Stored dataset items:
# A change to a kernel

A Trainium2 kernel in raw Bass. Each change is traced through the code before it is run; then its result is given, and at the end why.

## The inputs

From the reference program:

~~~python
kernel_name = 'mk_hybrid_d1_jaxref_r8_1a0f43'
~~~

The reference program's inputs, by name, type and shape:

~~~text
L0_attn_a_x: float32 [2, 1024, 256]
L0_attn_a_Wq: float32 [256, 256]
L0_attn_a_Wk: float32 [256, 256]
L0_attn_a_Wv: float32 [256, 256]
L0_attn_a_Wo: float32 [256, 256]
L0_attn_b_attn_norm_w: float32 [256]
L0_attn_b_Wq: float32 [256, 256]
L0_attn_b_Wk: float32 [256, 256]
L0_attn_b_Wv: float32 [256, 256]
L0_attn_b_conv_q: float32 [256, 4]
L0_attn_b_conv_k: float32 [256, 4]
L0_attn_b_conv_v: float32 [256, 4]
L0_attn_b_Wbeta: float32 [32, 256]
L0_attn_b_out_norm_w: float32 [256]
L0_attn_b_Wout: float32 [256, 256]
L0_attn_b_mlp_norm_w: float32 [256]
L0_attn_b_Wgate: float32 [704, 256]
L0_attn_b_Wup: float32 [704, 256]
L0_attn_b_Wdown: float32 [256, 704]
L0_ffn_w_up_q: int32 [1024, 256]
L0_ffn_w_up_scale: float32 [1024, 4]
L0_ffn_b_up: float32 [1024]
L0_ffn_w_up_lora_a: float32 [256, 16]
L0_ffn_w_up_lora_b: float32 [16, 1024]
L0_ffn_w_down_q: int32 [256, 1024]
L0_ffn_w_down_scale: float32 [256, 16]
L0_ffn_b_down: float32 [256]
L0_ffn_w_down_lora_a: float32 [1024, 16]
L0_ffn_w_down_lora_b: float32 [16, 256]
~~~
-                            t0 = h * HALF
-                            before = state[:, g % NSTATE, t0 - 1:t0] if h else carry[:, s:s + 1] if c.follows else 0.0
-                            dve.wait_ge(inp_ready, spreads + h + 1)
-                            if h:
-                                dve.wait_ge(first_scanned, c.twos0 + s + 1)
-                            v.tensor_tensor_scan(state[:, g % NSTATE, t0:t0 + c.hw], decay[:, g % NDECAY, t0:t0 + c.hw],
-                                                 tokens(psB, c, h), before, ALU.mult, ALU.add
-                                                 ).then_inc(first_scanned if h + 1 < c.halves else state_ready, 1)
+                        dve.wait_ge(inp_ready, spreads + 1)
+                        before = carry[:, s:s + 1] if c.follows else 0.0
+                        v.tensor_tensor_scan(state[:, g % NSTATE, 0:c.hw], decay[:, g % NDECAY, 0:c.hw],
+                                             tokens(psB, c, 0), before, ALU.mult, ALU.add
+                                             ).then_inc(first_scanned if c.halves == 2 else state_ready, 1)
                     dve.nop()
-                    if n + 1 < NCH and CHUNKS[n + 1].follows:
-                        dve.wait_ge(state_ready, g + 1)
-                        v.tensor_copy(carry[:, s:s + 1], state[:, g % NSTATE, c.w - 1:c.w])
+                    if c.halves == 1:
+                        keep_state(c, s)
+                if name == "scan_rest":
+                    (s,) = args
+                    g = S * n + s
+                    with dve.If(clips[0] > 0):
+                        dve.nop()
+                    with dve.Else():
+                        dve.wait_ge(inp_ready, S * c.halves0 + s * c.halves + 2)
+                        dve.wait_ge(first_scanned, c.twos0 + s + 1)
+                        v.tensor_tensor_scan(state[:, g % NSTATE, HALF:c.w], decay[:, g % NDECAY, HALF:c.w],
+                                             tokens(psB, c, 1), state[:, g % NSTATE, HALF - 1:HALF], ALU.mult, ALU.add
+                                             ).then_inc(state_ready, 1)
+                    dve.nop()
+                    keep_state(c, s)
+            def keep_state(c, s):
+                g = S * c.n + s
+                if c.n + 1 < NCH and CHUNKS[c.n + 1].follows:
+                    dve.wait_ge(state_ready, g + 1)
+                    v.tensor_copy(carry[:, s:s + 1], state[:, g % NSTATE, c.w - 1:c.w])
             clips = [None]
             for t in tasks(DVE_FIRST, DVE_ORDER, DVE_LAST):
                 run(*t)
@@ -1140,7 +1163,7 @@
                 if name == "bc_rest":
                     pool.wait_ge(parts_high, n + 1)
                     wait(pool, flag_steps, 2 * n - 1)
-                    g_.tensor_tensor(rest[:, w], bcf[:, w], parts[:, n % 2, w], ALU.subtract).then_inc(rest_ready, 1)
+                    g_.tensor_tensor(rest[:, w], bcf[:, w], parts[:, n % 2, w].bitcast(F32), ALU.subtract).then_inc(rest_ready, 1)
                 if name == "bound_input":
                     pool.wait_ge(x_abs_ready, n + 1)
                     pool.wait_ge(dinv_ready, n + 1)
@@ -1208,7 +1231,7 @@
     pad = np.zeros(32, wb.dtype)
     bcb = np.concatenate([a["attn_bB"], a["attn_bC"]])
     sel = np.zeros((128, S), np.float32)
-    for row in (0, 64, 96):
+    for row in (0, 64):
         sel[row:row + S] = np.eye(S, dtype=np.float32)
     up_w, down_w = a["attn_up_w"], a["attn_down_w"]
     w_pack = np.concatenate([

■ PROMPT ■
Could you retype each record exactly as it appears?

■ EXERCISE OUTPUT ■
# A change to a kernel

A Trainium2 kernel in raw Bass. Each change is traced through the code before it is run; then its result is given, and at the end why.

## The inputs

From the reference program:

~~~python
kernel_name = 'mk_hybrid_d1_jaxref_r8_1a0f43'
~~~

The reference program's inputs, by name, type and shape:

~~~text
L0_attn_a_x: float32 [2, 1024, 256]
L0_attn_a_Wq: float32 [256, 256]
L0_attn_a_Wk: float32 [256, 256]
L0_attn_a_Wv: float32 [256, 256]
L0_attn_a_Wo: float32 [256, 256]
L0_attn_b_attn_norm_w: float32 [256]
L0_attn_b_Wq: float32 [256, 256]
L0_attn_b_Wk: float32 [256, 256]
L0_attn_b_Wv: float32 [256, 256]
L0_attn_b_conv_q: float32 [256, 4]
L0_attn_b_conv_k: float32 [256, 4]
L0_attn_b_conv_v: float32 [256, 4]
L0_attn_b_Wbeta: float32 [32, 256]
L0_attn_b_out_norm_w: float32 [256]
L0_attn_b_Wout: float32 [256, 256]
L0_attn_b_mlp_norm_w: float32 [256]
L0_attn_b_Wgate: float32 [704, 256]
L0_attn_b_Wup: float32 [704, 256]
L0_attn_b_Wdown: float32 [256, 704]
L0_ffn_w_up_q: int32 [1024, 256]
L0_ffn_w_up_scale: float32 [1024, 4]
L0_ffn_b_up: float32 [1024]
L0_ffn_w_up_lora_a: float32 [256, 16]
L0_ffn_w_up_lora_b: float32 [16, 1024]
L0_ffn_w_down_q: int32 [256, 1024]
L0_ffn_w_down_scale: float32 [256, 16]
L0_ffn_b_down: float32 [256]
L0_ffn_w_down_lora_a: float32 [1024, 16]
L0_ffn_w_down_lora_b: float32 [16, 256]
~~~
-                            t0 = h * HALF
-                            before = state[:, g % NSTATE, t0 - 1:t0] if h else carry[:, s:s + 1] if c.follows else 0.0
-                            dve.wait_ge(inp_ready, spreads + h + 1)
-                            if h:
-                                dve.wait_ge(first_scanned, c.twos0 + s + 1)
-                            v.tensor_tensor_scan(state[:, g % NSTATE, t0:t0 + c.hw], decay[:, g % NDECAY, t0:t0 + c.hw],
-                                                 tokens(psB, c, h), before, ALU.mult, ALU.add
-                                                 ).then_inc(first_scanned if h + 1 < c.halves else state_ready, 1)
+                        dve.wait_ge(inp_ready, spreads + 1)
+                        before = carry[:, s:s + 1] if c.follows else 0.0
+                        v.tensor_tensor_scan(state[:, g % NSTATE, 0:c.hw], decay[:, g % NDECAY, 0:c.hw],
+                                             tokens(psB, c, 0), before, ALU.mult, ALU.add
+                                             ).then_inc(first_scanned if c.halves == 2 else state_ready, 1)
                     dve.nop()
-                    if n + 1 < NCH and CHUNKS[n + 1].follows:
-                        dve.wait_ge(state_ready, g + 1)
-                        v.tensor_copy(carry[:, s:s + 1], state[:, g % NSTATE, c.w - 1:c.w])
+                    if c.halves == 1:
+                        keep_state(c, s)
+                if name == "scan_rest":
+                    (s,) = args
+                    g = S * n + s
+                    with dve.If(clips[0] > 0):
+                        dve.nop()
+                    with dve.Else():
+                        dve.wait_ge(inp_ready, S * c.halves0 + s * c.halves + 2)
+                        dve.wait_ge(first_scanned, c.twos0 + s + 1)
+                        v.tensor_tensor_scan(state[:, g % NSTATE, HALF:c.w], decay[:, g % NDECAY, HALF:c.w],
+                                             tokens(psB, c, 1), state[:, g % NSTATE, HALF - 1:HALF], ALU.mult, ALU.add
+                                             ).then_inc(state_ready, 1)
+                    dve.nop()
+                    keep_state(c, s)
+            def keep_state(c, s):
+                g = S * c.n + s
+                if c.n + 1 < NCH and CHUNKS[c.n + 1].follows:
+                    dve.wait_ge(state_ready, g + 1)
+                    v.tensor_copy(carry[:, s:s + 1], state[:, g % NSTATE, c.w - 1:c.w])
             clips = [None]
             for t in tasks(DVE_FIRST, DVE_ORDER, DVE_LAST):
                 run(*t)
@@ -1140,7 +1163,7 @@
                 if name == "bc_rest":
                     pool.wait_ge(parts_high, n + 1)
                     wait(pool, flag_steps, 2 * n - 1)
-                    g_.tensor_tensor(rest[:, w], bcf[:, w], parts[:, n % 2, w], ALU.subtract).then_inc(rest_ready, 1)
+                    g_.tensor_tensor(rest[:, w], bcf[:, w], parts[:, n % 2, w].bitcast(F32), ALU.subtract).then_inc(rest_ready, 1)
                 if name == "bound_input":
                     pool.wait_ge(x_abs_ready, n + 1)
                     pool.wait_ge(dinv_ready, n + 1)
@@ -1208,7 +1231,7 @@
     pad = np.zeros(32, wb.dtype)
     bcb = np.concatenate([a["attn_bB"], a["attn_bC"]])
     sel = np.zeros((128, S), np.float32)
-    for row in (0, 64, 96):
+    for row in (0, 64):
         sel[row:row + S] = np.eye(S, dtype=np.float32)
     up_w, down_w = a["attn_up_w"], a["attn_down_w"]
     w_pack = np.concatenate([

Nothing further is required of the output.